La politique discordante

Depuis un peu plus d’un an, au moment où le gouvernement Harper a dévoilé sa réforme de l’assurance-emploi, le journal a suivi de près tout ce qui touche à cette réforme. Nous avons tenté d’exposer les motifs du gouvernement fédéral actuel pour procéder à cette réforme, de rappeler la philosophie qui l’encadre, d’expliquer comment cette réforme est dommageable à l’économie des régions rurales qui dépendent d’activités économiques saisonnières. Si vous avez suivi les dossiers publiés par le journal et ses positions éditoriales sur le dossier de la réforme, vous jugerez sans doute logique que nous souscrivions aux conclusions auxquelles arrive le professeur Jean-François Caron dans son livre, L’assurance-emploi, les raisons de la colère.

La réforme de l’assurance-emploi est discordante sur plusieurs plans en ce qui a trait à la tradition politique canadienne des cinquante dernières années. D’abord, le principe même de la Fédération canadienne, qui a créé ce grand pays qui est le nôtre, est fondé sur l’entraide entre les régions qui le constituent.

C’est issu de ce principe que nous avons une formule de redistribution des revenus du gouvernement fédéral: les provinces riches contribuent à renflouer les finances des provinces plus démunies, comme le Nouveau-Brunswick. C’est le but de la péréquation. Le professeur Caron remarque que la réforme de l’assurance-emploi remet en cause l’obligation constitutionnelle que nous nous sommes donnée, comme Canadiens, de s’entraider.

Si la réforme de l’assurance-emploi a été la source d’une colère collective, tant dans les provinces de l’Atlantique que dans d’autres provinces, comme le Québec et le nord de l’Ontario, en Alberta et en Saskatchewan la réforme de l’assurance-emploi est bien accueillie. Non seulement les gens originaires de ces provinces prospères appuient-ils presque sans réserve la réforme de l’assurance-emploi, mais parmi les résidants de ces provinces qui approuvent la réforme, nous retrouvons d’ex-concitoyens qui jugent que les gens de l’Est devraient faire comme eux: se déraciner en déménageant là où l’emploi explose et la prospérité croît tous azimuts. Le gouvernement Harper persiste et réussit à faire endosser par nos concitoyens de l’Ouest qu’il est injuste qu’ils aient à partager leur richesse avec les gens de l’Est qui choisissent de rester là où l’économie est non seulement presque anémique, mais saisonnière.

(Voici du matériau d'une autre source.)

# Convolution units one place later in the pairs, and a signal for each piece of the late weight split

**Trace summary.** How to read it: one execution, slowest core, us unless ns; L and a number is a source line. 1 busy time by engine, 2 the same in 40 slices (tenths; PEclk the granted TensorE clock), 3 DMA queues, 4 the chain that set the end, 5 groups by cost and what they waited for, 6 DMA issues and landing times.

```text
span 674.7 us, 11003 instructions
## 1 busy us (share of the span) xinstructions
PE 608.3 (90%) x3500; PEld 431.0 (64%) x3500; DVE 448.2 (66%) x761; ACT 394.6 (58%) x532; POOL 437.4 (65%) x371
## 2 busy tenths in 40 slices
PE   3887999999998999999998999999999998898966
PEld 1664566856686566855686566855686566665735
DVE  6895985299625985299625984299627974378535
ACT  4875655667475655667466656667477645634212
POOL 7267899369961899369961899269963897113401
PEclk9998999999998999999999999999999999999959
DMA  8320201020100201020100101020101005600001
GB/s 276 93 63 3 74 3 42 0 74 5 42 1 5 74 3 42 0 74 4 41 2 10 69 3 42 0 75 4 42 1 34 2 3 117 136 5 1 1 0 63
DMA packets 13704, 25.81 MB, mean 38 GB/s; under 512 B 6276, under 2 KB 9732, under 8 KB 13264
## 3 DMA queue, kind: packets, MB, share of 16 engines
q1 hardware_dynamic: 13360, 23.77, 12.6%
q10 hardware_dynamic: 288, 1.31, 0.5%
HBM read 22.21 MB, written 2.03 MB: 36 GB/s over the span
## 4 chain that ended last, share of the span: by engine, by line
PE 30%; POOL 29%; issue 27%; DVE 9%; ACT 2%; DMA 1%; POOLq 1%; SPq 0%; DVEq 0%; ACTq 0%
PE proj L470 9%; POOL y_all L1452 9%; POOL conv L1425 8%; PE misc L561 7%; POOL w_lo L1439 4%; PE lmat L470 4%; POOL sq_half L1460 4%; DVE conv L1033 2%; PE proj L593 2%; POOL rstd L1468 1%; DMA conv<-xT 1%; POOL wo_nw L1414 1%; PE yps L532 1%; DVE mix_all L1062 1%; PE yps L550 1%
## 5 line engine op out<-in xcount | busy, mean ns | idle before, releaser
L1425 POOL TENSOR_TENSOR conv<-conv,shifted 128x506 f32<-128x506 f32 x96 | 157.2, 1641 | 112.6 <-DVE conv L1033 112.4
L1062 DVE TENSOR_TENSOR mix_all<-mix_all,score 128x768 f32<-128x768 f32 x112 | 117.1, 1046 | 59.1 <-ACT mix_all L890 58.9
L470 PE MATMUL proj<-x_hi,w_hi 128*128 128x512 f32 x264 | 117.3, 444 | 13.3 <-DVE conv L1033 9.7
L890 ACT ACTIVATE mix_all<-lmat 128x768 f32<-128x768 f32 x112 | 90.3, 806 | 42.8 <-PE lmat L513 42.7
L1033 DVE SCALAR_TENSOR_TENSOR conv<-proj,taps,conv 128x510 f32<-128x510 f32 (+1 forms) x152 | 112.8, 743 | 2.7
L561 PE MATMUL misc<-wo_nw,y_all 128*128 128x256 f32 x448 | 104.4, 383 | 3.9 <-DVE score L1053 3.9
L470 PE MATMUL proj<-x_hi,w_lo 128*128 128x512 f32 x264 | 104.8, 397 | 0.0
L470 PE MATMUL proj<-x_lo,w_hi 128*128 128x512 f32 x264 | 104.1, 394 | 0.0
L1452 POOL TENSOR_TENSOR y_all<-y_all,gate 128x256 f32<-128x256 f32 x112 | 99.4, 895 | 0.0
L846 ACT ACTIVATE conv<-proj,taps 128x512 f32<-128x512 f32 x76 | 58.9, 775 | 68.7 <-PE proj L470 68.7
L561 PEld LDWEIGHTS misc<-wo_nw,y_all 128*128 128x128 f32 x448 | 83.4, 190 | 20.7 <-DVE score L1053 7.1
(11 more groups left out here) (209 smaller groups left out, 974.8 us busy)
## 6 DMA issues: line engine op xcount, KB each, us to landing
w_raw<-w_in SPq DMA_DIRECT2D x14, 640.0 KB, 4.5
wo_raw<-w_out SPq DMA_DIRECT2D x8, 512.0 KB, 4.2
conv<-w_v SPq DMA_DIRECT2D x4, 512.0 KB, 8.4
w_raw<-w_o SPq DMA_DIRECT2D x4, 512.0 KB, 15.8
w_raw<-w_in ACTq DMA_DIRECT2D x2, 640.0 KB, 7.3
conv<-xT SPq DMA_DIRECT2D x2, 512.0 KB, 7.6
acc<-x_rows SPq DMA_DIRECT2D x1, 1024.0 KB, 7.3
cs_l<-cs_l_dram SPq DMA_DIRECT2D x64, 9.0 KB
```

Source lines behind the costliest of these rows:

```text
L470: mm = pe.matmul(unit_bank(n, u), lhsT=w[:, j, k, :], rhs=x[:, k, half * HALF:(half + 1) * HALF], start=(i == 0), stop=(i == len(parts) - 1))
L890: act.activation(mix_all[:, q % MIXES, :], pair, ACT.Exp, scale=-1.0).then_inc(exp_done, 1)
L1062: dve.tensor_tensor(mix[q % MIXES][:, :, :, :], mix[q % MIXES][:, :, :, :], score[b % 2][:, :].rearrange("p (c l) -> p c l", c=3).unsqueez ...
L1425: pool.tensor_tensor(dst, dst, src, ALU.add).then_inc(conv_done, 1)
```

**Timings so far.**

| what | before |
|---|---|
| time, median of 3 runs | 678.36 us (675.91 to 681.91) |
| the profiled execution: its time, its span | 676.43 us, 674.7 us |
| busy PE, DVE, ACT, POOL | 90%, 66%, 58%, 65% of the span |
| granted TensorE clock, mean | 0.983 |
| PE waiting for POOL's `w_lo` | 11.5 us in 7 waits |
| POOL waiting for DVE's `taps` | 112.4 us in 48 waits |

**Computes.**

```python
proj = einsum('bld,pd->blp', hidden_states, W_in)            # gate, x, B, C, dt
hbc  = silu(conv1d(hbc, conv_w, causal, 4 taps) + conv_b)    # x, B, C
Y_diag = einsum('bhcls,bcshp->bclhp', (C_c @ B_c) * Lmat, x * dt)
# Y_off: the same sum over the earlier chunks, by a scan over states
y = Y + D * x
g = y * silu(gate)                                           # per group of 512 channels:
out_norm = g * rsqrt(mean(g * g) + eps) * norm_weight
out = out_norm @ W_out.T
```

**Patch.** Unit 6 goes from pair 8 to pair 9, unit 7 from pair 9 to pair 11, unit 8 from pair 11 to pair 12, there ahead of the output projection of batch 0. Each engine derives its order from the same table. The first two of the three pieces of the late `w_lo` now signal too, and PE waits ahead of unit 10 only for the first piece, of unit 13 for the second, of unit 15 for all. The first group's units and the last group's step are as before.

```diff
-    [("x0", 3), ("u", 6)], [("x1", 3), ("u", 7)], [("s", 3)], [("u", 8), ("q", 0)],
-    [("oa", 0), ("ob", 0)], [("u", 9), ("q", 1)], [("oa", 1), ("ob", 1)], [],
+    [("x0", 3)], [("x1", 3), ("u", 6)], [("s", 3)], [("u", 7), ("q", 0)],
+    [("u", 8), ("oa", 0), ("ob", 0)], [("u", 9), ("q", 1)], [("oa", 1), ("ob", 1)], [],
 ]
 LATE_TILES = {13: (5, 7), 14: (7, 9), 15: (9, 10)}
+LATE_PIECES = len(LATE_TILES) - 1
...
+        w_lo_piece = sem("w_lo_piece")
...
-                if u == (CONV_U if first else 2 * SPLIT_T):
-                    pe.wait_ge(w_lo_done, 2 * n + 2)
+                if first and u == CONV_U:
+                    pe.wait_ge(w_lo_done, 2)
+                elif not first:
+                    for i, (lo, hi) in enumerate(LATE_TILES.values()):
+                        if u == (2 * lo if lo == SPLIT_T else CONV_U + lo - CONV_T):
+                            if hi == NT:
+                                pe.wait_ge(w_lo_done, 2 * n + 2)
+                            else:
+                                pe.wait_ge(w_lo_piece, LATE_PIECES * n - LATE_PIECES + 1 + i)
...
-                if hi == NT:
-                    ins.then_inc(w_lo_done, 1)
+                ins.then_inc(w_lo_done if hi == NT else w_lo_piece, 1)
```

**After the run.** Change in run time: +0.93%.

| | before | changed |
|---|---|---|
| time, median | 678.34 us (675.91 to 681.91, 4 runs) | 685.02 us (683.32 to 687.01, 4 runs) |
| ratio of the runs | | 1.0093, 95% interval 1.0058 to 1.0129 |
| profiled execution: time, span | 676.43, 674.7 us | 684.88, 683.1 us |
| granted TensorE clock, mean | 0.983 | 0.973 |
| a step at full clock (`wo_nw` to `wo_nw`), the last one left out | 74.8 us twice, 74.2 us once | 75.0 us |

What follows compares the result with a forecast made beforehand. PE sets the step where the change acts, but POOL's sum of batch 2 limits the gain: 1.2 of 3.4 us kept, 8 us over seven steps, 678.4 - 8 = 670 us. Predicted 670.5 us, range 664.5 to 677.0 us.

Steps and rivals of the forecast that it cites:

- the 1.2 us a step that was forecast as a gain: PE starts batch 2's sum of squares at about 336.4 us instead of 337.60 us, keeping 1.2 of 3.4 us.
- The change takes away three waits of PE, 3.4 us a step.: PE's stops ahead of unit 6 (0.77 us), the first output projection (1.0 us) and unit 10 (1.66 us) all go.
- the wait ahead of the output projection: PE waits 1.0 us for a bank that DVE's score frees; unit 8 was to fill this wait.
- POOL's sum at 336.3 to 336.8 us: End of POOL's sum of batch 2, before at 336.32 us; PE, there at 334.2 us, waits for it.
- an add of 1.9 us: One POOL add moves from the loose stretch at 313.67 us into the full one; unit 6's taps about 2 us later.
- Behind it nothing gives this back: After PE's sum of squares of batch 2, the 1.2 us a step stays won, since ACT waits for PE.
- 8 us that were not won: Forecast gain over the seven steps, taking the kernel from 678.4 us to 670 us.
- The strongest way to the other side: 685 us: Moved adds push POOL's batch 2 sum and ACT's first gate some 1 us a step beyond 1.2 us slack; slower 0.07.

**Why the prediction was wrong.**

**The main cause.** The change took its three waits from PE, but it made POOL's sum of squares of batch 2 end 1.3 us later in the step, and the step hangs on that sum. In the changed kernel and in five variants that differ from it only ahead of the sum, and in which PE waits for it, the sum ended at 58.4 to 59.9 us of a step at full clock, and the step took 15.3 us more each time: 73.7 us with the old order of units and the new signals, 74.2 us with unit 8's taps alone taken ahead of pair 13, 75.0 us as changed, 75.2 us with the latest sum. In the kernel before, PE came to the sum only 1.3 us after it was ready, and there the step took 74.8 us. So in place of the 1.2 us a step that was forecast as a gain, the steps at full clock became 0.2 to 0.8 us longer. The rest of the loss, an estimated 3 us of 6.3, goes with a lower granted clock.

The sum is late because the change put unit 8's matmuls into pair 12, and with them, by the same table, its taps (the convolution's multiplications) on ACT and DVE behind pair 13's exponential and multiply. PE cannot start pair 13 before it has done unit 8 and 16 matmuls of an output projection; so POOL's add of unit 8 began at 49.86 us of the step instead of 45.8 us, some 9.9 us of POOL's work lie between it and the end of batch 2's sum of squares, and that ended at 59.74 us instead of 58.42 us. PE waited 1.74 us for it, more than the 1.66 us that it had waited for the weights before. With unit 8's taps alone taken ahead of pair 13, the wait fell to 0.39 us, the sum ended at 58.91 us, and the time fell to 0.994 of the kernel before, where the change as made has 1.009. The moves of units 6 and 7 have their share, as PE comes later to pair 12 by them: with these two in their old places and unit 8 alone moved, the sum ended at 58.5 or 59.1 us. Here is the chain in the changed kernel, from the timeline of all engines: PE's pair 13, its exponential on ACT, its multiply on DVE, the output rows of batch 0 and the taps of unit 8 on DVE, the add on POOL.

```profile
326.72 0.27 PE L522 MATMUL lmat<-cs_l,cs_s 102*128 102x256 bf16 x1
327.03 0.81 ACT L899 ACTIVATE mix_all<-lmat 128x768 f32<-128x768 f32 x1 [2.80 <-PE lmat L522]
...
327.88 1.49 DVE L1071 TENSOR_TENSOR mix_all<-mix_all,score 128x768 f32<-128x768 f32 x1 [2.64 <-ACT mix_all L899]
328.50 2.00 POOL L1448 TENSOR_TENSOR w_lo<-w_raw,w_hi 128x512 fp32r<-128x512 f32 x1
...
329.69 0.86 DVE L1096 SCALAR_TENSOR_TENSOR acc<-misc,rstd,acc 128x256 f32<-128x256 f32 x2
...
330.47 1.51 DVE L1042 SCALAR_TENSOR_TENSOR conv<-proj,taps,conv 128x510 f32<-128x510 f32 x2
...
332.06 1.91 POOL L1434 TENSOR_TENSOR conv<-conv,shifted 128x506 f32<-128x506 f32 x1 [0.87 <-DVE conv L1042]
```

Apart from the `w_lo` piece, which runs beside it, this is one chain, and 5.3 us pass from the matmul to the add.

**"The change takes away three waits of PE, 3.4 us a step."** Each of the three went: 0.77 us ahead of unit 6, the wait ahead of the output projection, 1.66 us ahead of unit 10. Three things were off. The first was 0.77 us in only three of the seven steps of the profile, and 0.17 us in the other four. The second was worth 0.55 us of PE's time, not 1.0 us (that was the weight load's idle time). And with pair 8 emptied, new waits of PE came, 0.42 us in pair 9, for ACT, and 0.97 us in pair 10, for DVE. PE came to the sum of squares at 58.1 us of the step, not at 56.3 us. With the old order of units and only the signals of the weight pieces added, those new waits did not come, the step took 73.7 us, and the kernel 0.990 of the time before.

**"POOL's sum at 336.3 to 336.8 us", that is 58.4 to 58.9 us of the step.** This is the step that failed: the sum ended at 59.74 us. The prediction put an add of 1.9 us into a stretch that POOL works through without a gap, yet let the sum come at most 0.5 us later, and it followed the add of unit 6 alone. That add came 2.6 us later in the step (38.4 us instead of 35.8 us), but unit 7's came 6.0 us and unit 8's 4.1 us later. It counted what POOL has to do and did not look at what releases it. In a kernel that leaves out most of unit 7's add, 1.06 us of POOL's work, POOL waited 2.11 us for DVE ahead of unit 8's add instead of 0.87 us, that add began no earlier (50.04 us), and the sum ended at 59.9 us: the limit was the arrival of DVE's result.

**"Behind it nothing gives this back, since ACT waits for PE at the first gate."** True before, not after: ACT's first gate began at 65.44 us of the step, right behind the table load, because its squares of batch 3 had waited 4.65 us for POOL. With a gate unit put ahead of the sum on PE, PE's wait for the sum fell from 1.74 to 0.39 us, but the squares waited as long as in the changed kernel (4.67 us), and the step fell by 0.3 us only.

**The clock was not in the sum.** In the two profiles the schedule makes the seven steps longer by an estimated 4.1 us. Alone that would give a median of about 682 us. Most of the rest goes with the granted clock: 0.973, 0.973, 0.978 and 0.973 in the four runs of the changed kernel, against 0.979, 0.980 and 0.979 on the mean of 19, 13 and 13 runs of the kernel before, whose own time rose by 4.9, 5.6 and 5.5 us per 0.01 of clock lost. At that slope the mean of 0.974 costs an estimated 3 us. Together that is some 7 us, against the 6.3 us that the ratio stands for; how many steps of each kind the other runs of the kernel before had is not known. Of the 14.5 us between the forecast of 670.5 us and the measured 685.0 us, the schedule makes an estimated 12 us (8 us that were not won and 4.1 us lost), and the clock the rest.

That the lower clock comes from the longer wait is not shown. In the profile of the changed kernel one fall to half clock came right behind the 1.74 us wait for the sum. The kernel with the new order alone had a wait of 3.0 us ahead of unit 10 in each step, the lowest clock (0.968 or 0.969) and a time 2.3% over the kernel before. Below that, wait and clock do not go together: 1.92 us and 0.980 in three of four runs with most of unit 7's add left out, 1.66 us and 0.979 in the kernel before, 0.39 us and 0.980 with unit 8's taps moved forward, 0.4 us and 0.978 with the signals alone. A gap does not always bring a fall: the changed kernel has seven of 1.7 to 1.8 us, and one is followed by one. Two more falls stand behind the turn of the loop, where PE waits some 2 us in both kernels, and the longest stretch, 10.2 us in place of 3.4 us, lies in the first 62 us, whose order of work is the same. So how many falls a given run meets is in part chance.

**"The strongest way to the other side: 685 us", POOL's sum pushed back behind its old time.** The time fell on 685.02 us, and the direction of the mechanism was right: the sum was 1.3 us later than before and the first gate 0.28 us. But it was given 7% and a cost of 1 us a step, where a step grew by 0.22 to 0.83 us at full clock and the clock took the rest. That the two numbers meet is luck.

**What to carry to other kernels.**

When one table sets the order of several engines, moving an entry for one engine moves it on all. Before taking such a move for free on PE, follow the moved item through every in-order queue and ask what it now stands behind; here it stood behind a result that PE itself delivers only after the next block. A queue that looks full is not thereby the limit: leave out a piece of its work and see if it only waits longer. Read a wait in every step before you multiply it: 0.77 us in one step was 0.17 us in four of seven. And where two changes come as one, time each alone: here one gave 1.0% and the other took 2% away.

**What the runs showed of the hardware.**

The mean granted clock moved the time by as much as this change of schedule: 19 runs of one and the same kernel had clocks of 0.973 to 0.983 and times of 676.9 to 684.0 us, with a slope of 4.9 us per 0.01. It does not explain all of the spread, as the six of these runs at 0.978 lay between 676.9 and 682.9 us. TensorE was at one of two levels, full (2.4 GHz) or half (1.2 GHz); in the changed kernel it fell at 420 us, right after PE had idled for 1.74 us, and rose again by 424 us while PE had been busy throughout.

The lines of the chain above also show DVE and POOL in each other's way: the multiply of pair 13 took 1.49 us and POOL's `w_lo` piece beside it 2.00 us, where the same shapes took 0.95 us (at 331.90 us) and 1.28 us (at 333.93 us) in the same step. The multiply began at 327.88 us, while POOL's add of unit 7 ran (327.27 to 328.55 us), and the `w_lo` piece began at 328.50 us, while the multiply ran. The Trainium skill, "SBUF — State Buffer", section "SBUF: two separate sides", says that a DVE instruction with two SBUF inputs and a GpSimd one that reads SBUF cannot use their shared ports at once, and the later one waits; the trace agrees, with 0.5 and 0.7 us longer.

Plutôt que de corriger les perceptions des gens de l’Ouest que leurs concitoyens de l’Est sont des indigents sans ambition, le gouvernement Harper cultive à son profit ce préjugé. Comme l’explique le professeur Caron, M. Harper et ses stratèges considèrent qu’ils peuvent se maintenir au pouvoir sans obtenir l’appui des provinces de l’Est, à condition de rester très forts dans les provinces de l’Ouest. La nouvelle carte électorale les aidera, mais elle ne le garantit pas.

Mise à part la réforme de l’assurance-emploi qui, si elle est maintenue et poussée au bout de ses objectifs, affaiblira davantage les régions défavorisées du pays, la politique de développement régional a considérablement perdu de sa vigueur à l’endroit des régions comme la nôtre, rurale et dépendante des ressources naturelles qui engendrent des emplois saisonniers.

Si les politiciens fédéraux du Nouveau-Brunswick sont sincères quand ils affirment qu’ils travaillent pour leurs concitoyens, ils devraient lire, relire et apprendre par cœur l’ouvrage du professeur Caron. Plutôt que d’épouser la vision et la philosophie de développement économique de leurs amis de l’Ouest, il est du devoir des politiciens du Nouveau-Brunswick de combattre les préjugés de l’Ouest à notre égard en leur faisant comprendre l’importance du défi qui nous confronte ici, dans l’Est.

NDLR: L’Institut canadien d’information sur la santé (ICIS) nous a confirmé avoir fait une erreur dans les tableaux de l’étude que nous avons consultée sur les coûts de la santé au Canada par province. Le tableau qui révélait que le pourcentage des dépenses publiques en santé du Nouveau-Brunswick est pratiquement le même que la moyenne au Canada est exprimé en pourcentage des  dépenses totales en santé, et non en pourcentage du produit intérieur brut (PIB).